In particular, Posawatz was talking about the problem of
finding a source for the batteries in the Karma. Without a restart of
A123's production, Fisker will simply run out of cars to sell. At the
auction for A123 Systems last month, Wanxiang Group outbid American
rivals with a bid of $256.6 million for the defunct battery maker. But
the U.S. government, through the Committee on Foreign Investment, would
need to approve the deal that could transfer technology to China, home
to a vibrant and emerging auto culture.
Until the battery issue is
resolved, Karma production has been halted at about 2,500, far from the
15,000 cars a year that Fisker had predicted it would be selling when
it was getting off the ground. "The luxury car market changed," Ormisher
says. "Establishing a new car brand is not that easy."
Just
before the recent holidays, Posawatz embarked on a tour of Europe to try
to find a partner or rustle up investors for Fisker Automotive. In
addition, the company has engaged Evercore, an investment banking firm
with expertise in restructuring, for the search. Posawatz has denied
Fisker will file for a bankruptcy restructuring, but the search
underscores the company's troubles.It has also gone into cost-saving
mode, reducing its workforce by half to about 300 from a year ago.
Fisker's
challenges seem to underscore the realities of automaking that have
dissuaded newcomers with new ideas since the days of Tucker.
"The
automotive industry is pretty old school," says Rebecca Lindland, the
New York-based research director for consulting firm IHS Automotive.

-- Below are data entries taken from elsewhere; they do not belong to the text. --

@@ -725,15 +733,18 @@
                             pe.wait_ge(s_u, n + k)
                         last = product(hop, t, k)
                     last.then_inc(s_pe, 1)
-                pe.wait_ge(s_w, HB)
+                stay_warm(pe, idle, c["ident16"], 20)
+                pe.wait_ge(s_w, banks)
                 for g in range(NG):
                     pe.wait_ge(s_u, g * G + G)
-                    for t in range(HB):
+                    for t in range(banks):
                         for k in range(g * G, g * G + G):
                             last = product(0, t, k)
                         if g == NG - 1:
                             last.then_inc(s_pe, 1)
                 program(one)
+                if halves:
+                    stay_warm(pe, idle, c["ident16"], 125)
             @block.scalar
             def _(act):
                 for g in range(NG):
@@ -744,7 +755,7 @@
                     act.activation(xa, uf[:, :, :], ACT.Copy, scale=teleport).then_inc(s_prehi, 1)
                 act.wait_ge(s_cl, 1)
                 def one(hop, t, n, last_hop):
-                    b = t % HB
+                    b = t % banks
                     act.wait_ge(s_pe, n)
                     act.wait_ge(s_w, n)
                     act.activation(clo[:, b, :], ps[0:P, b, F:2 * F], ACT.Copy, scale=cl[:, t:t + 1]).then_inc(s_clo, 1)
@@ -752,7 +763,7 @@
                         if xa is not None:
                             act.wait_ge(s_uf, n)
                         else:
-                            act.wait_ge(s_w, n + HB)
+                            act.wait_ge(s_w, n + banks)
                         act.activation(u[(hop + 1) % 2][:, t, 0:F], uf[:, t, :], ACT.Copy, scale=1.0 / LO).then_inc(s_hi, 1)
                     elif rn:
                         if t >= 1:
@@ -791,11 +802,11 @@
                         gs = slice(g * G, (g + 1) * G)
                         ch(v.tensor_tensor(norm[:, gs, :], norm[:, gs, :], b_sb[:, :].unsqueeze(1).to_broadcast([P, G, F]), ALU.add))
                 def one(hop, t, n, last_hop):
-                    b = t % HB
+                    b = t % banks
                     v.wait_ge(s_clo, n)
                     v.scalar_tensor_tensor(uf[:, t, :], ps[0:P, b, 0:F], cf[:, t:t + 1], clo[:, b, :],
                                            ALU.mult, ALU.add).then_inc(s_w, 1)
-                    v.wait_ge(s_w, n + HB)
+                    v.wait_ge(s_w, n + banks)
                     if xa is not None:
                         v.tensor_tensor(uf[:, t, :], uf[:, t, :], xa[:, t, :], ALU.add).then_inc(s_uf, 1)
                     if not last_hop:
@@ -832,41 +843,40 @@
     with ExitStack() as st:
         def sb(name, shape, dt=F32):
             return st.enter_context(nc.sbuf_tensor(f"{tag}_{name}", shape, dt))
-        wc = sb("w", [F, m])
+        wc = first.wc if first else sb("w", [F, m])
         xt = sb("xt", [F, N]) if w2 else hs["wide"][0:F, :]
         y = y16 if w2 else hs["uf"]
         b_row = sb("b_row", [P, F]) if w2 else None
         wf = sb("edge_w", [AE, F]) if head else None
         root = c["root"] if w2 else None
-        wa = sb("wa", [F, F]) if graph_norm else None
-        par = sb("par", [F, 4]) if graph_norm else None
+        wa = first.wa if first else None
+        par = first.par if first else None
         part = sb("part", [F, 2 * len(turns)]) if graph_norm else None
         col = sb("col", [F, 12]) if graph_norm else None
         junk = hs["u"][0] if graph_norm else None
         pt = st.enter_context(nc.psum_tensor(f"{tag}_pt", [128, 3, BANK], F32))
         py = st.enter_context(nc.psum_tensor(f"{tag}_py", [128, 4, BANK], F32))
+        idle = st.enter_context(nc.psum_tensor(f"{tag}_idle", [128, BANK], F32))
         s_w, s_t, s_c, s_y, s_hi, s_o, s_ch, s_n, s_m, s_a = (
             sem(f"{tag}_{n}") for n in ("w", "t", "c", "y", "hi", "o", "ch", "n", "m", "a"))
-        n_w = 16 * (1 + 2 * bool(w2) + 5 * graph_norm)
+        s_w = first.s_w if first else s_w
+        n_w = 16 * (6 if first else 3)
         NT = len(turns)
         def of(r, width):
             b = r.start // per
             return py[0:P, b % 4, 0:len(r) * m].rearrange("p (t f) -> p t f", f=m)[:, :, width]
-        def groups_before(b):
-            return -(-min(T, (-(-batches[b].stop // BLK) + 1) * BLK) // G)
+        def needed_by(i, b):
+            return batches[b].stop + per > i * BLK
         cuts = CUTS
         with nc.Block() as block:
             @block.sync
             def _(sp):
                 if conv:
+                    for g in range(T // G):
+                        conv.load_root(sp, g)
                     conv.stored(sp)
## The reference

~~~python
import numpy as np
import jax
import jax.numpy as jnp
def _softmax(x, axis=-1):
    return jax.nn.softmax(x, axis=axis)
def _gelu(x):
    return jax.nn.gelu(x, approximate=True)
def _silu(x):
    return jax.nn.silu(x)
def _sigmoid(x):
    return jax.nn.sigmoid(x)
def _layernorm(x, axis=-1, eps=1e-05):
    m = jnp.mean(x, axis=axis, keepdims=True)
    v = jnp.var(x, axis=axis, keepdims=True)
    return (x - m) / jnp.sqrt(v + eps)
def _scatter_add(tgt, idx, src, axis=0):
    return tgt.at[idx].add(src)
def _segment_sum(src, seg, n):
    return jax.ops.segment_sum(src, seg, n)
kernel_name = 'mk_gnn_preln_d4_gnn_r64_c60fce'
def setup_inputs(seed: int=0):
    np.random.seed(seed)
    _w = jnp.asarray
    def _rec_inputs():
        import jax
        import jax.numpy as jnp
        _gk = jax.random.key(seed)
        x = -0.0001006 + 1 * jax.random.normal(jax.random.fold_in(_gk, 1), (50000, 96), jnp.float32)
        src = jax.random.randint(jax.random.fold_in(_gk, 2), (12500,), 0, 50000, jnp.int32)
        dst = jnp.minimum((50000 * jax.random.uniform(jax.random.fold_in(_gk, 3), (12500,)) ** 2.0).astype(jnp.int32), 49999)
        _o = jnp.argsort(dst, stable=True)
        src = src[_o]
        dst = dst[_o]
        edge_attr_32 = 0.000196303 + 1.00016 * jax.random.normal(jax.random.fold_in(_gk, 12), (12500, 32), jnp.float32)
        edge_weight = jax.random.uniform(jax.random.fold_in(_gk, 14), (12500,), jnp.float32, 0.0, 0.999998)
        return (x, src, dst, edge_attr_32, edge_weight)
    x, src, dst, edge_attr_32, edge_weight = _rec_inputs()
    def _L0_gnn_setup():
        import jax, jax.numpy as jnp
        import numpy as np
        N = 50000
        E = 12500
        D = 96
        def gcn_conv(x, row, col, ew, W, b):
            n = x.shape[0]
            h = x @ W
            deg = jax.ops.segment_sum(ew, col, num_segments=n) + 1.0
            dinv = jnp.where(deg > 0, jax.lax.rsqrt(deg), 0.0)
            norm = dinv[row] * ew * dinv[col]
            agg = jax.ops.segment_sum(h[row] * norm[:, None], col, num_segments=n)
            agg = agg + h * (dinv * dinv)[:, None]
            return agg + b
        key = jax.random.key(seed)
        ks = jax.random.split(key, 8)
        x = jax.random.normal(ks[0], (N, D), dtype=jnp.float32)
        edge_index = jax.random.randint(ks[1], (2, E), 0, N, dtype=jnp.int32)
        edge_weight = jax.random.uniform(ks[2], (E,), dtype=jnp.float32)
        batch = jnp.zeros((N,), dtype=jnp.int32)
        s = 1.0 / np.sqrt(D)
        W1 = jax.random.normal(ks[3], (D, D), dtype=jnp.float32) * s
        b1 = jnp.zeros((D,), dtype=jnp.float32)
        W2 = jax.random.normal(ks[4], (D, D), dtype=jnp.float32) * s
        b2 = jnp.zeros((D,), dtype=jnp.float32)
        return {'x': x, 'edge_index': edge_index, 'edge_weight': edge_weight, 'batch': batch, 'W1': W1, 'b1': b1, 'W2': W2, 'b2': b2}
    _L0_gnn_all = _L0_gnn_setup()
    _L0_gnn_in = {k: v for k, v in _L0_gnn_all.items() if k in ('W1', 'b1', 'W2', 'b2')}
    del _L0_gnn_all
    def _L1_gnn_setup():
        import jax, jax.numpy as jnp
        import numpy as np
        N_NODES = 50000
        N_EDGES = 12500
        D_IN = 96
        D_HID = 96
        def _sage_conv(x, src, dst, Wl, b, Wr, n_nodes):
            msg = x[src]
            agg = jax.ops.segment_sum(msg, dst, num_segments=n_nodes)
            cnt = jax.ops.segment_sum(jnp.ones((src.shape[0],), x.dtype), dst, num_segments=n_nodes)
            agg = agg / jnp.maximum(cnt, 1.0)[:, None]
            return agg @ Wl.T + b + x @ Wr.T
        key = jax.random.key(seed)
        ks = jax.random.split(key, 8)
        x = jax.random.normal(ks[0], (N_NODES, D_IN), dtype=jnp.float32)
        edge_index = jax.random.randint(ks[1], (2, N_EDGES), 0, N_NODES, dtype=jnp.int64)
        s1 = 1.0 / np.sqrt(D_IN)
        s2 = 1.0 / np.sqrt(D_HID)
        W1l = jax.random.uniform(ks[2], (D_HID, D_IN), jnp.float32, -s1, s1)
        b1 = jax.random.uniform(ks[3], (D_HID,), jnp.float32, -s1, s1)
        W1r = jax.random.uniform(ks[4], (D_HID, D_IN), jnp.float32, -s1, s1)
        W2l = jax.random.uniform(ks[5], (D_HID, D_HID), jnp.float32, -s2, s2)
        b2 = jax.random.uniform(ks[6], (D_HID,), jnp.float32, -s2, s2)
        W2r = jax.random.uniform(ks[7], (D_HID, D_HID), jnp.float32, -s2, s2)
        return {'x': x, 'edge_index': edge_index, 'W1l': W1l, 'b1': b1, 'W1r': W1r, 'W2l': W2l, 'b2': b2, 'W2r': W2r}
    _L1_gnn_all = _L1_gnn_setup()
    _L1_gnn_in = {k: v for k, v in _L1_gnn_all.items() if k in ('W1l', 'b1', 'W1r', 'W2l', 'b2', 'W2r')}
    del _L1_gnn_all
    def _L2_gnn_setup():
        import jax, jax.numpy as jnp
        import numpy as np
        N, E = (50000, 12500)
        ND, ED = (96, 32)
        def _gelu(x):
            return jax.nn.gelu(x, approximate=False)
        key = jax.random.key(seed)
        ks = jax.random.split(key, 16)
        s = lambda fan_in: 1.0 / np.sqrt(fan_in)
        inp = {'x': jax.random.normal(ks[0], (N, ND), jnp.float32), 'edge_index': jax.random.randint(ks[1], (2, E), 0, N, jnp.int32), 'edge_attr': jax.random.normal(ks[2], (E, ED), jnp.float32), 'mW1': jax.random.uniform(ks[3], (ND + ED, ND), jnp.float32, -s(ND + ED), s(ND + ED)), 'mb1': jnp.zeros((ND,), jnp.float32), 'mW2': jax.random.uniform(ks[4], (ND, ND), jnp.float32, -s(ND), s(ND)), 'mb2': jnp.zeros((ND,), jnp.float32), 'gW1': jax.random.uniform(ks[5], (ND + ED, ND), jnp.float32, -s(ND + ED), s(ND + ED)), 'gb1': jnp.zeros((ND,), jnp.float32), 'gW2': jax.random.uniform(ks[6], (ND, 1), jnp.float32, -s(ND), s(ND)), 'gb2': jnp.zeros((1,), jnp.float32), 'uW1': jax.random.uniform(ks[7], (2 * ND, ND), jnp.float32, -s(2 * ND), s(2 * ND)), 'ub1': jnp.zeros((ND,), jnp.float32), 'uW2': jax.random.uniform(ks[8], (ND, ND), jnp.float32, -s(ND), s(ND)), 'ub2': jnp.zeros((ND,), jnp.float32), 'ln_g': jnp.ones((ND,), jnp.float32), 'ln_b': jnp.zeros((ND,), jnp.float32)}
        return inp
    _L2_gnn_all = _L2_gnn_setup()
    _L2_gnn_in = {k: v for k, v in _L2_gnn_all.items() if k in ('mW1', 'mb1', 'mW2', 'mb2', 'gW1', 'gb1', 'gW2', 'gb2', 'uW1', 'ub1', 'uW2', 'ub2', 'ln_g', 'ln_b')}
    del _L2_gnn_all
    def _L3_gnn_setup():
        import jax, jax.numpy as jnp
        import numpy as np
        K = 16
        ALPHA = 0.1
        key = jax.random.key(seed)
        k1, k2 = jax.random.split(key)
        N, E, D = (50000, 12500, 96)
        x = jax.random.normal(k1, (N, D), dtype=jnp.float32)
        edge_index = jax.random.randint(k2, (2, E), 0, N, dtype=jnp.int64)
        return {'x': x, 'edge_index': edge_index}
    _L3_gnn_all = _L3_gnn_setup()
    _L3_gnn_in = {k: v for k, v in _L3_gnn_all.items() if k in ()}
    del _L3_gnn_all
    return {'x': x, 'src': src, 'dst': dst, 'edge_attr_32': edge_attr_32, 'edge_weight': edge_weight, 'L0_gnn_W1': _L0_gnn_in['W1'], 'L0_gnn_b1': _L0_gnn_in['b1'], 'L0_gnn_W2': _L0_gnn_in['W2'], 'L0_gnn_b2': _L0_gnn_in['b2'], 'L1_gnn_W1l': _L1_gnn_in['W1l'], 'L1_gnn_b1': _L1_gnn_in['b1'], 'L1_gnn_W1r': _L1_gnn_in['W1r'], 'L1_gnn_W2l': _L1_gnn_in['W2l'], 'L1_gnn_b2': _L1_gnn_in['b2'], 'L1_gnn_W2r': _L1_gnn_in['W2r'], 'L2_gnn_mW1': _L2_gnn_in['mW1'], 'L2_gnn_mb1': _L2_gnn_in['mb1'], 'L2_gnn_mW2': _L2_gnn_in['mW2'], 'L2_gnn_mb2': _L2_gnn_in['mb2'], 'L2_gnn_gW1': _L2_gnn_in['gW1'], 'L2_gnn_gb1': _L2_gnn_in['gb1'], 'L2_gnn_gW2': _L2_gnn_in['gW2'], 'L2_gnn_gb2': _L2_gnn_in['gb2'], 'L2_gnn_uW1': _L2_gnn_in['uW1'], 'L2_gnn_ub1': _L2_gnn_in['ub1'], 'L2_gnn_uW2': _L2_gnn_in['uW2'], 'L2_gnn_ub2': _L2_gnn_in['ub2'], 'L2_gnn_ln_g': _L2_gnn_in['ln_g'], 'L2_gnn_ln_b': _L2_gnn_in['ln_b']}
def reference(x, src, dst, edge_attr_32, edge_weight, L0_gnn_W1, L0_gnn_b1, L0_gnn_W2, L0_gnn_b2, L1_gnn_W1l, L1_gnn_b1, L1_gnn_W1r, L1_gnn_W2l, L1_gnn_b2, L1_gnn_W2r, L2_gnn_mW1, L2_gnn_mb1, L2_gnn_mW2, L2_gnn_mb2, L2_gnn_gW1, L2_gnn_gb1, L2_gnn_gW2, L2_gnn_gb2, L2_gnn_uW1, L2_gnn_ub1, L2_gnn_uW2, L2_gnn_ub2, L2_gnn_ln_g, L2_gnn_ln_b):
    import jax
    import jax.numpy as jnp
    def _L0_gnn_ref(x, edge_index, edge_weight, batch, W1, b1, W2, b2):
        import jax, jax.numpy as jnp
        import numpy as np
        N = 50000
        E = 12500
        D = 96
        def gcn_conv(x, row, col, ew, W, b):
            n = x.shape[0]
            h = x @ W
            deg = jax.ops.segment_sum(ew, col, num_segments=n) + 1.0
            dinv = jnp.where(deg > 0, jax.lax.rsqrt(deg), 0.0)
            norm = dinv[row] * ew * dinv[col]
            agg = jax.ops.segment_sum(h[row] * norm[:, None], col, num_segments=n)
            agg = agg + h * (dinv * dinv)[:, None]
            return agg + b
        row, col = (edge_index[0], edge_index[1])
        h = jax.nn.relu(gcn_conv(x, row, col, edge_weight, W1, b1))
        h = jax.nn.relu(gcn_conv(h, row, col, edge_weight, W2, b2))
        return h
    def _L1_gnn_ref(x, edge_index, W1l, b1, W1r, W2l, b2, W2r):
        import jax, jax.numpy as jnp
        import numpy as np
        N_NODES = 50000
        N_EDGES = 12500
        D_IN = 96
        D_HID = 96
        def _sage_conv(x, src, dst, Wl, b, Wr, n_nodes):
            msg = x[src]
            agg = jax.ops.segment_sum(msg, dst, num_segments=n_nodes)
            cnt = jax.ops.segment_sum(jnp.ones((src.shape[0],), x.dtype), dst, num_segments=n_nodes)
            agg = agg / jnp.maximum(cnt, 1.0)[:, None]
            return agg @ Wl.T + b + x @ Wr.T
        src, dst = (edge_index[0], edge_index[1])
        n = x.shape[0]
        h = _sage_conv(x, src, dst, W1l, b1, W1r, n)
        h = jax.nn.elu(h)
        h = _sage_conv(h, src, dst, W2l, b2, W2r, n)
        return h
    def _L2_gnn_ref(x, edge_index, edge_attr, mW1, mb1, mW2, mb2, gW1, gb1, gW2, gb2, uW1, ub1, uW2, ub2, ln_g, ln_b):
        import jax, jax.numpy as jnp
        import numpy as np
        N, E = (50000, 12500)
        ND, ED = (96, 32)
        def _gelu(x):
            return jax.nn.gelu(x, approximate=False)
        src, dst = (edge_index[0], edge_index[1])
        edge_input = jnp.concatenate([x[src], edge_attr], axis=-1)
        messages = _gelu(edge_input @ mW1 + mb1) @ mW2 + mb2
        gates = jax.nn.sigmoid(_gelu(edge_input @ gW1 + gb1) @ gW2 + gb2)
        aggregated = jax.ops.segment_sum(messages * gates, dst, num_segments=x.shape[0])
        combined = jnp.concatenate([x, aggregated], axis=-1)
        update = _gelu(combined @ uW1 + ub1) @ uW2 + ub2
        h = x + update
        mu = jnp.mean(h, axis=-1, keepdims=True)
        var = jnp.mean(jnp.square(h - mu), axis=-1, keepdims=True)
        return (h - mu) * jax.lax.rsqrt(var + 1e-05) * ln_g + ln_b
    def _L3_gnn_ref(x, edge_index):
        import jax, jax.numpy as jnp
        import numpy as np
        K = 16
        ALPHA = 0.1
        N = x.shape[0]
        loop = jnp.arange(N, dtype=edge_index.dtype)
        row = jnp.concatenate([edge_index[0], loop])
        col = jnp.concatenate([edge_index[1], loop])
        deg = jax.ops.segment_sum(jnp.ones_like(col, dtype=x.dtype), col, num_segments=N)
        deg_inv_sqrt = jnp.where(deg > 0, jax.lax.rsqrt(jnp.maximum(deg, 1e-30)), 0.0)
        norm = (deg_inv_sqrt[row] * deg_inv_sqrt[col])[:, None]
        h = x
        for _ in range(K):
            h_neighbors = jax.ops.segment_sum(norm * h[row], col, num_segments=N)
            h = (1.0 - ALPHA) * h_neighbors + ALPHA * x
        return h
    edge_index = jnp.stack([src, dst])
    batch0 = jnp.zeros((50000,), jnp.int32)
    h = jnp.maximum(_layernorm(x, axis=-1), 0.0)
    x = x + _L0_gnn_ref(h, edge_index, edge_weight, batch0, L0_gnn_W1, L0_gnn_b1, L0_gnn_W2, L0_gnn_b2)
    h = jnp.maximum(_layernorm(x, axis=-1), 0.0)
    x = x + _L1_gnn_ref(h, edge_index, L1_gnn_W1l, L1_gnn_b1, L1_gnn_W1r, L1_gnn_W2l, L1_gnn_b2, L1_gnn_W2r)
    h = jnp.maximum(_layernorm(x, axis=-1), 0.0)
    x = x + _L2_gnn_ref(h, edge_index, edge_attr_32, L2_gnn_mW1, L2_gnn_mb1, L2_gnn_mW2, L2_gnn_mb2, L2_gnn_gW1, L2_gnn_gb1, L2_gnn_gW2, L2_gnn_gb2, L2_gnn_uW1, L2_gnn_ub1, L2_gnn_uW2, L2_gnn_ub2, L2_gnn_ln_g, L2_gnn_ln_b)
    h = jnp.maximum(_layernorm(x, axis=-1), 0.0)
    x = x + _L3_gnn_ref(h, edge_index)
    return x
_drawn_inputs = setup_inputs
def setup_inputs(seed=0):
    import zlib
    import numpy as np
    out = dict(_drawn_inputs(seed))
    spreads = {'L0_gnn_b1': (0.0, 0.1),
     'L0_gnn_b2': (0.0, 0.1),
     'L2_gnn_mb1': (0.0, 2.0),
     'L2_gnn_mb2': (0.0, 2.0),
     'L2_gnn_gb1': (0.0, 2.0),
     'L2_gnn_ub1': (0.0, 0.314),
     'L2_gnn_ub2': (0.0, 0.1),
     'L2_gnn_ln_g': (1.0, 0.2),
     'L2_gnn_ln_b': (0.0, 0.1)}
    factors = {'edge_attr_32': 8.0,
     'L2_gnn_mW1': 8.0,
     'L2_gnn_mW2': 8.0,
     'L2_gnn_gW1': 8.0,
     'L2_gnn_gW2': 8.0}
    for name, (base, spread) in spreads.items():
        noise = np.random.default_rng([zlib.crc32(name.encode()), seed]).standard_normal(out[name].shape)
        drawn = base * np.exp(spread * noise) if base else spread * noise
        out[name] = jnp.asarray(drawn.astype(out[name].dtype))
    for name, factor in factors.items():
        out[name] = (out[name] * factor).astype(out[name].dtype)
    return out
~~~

"It's not this glam, newfangled industry, but, man, is it an expensive
place to live."
Automakers are constantly underestimating the
capital requirements of making cars, she says, the kind of scale needed
to make a profit. Even established automakers are constantly wheeling
and dealing with each other to share plants, models or find other ways
to cut their capital costs.
Fisker, on the other hand, arrives as
basically a boutique maker that can't achieve those scales of
operation. "Fisker is finding that even if things are going well, you
still need billions of dollars," Lindland says. In the end, she says
it's the basics that matter - management, personality and marketing -
despite all the hype. Even then, "not everyone can win. We are going to
have failures."
With a little help from DiCaprio, Bieber and other fans of plug-in cars, Fisker is working to remain one of the survivors.